* **Exercise instructions**:
Exact reproduction of every entry is required.
** Opening Data extracts block **
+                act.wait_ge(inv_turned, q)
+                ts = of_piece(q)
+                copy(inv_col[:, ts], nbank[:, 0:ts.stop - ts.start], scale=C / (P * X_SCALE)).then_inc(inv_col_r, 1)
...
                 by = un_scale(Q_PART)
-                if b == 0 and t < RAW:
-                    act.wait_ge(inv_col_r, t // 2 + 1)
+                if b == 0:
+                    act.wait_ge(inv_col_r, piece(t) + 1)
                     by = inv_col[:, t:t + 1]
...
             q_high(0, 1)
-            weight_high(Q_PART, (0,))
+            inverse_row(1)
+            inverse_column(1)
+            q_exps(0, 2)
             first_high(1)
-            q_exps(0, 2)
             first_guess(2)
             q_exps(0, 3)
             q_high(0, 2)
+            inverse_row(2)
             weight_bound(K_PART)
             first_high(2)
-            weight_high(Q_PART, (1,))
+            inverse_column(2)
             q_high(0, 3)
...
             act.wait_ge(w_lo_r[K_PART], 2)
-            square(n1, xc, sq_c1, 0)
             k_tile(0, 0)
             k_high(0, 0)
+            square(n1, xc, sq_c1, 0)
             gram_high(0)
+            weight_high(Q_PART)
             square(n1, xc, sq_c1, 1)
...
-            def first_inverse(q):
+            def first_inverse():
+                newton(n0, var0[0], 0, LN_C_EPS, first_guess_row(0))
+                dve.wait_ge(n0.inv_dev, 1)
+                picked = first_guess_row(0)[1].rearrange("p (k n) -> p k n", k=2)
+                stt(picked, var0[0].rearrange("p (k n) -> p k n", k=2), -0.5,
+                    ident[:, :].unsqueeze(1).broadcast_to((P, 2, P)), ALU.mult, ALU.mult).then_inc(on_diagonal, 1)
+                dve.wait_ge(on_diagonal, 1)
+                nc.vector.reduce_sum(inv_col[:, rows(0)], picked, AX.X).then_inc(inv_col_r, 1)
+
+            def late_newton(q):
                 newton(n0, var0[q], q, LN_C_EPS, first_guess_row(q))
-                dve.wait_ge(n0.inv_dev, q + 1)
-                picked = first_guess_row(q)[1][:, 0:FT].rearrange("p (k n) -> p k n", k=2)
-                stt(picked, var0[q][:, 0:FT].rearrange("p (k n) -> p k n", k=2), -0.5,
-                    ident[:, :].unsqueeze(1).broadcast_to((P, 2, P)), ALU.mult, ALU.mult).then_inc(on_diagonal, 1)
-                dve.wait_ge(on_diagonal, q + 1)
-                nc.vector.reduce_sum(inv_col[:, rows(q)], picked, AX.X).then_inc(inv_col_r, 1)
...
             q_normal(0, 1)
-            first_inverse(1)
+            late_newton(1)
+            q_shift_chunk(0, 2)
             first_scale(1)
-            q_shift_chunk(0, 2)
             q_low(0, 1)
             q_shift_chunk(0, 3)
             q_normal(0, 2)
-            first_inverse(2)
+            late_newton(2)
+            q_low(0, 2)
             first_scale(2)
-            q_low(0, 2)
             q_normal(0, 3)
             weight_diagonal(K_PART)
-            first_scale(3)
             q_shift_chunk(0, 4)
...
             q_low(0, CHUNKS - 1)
** Closing Data extracts block **
* **Result of this exercise**:
+                act.wait_ge(inv_turned, q)
+                ts = of_piece(q)
+                copy(inv_col[:, ts], nbank[:, 0:ts.stop - ts.start], scale=C / (P * X_SCALE)).then_inc(inv_col_r, 1)
...
                 by = un_scale(Q_PART)
-                if b == 0 and t < RAW:
-                    act.wait_ge(inv_col_r, t // 2 + 1)
+                if b == 0:
+                    act.wait_ge(inv_col_r, piece(t) + 1)
                     by = inv_col[:, t:t + 1]
...
             q_high(0, 1)
-            weight_high(Q_PART, (0,))
+            inverse_row(1)
+            inverse_column(1)
+            q_exps(0, 2)
             first_high(1)
-            q_exps(0, 2)
             first_guess(2)
             q_exps(0, 3)
             q_high(0, 2)
+            inverse_row(2)
             weight_bound(K_PART)
             first_high(2)
-            weight_high(Q_PART, (1,))
+            inverse_column(2)
             q_high(0, 3)
...
             act.wait_ge(w_lo_r[K_PART], 2)
-            square(n1, xc, sq_c1, 0)
             k_tile(0, 0)
             k_high(0, 0)
+            square(n1, xc, sq_c1, 0)
             gram_high(0)
+            weight_high(Q_PART)
             square(n1, xc, sq_c1, 1)
...
-            def first_inverse(q):
+            def first_inverse():
+                newton(n0, var0[0], 0, LN_C_EPS, first_guess_row(0))
+                dve.wait_ge(n0.inv_dev, 1)
+                picked = first_guess_row(0)[1].rearrange("p (k n) -> p k n", k=2)
+                stt(picked, var0[0].rearrange("p (k n) -> p k n", k=2), -0.5,
+                    ident[:, :].unsqueeze(1).broadcast_to((P, 2, P)), ALU.mult, ALU.mult).then_inc(on_diagonal, 1)
+                dve.wait_ge(on_diagonal, 1)
+                nc.vector.reduce_sum(inv_col[:, rows(0)], picked, AX.X).then_inc(inv_col_r, 1)
+
+            def late_newton(q):
                 newton(n0, var0[q], q, LN_C_EPS, first_guess_row(q))
-                dve.wait_ge(n0.inv_dev, q + 1)
-                picked = first_guess_row(q)[1][:, 0:FT].rearrange("p (k n) -> p k n", k=2)
-                stt(picked, var0[q][:, 0:FT].rearrange("p (k n) -> p k n", k=2), -0.5,
-                    ident[:, :].unsqueeze(1).broadcast_to((P, 2, P)), ALU.mult, ALU.mult).then_inc(on_diagonal, 1)
-                dve.wait_ge(on_diagonal, q + 1)
-                nc.vector.reduce_sum(inv_col[:, rows(q)], picked, AX.X).then_inc(inv_col_r, 1)
...
             q_normal(0, 1)
-            first_inverse(1)
+            late_newton(1)
+            q_shift_chunk(0, 2)
             first_scale(1)
-            q_shift_chunk(0, 2)
             q_low(0, 1)
             q_shift_chunk(0, 3)
             q_normal(0, 2)
-            first_inverse(2)
+            late_newton(2)
+            q_low(0, 2)
             first_scale(2)
-            q_low(0, 2)
             q_normal(0, 3)
             weight_diagonal(K_PART)
-            first_scale(3)
             q_shift_chunk(0, 4)
...
             q_low(0, CHUNKS - 1)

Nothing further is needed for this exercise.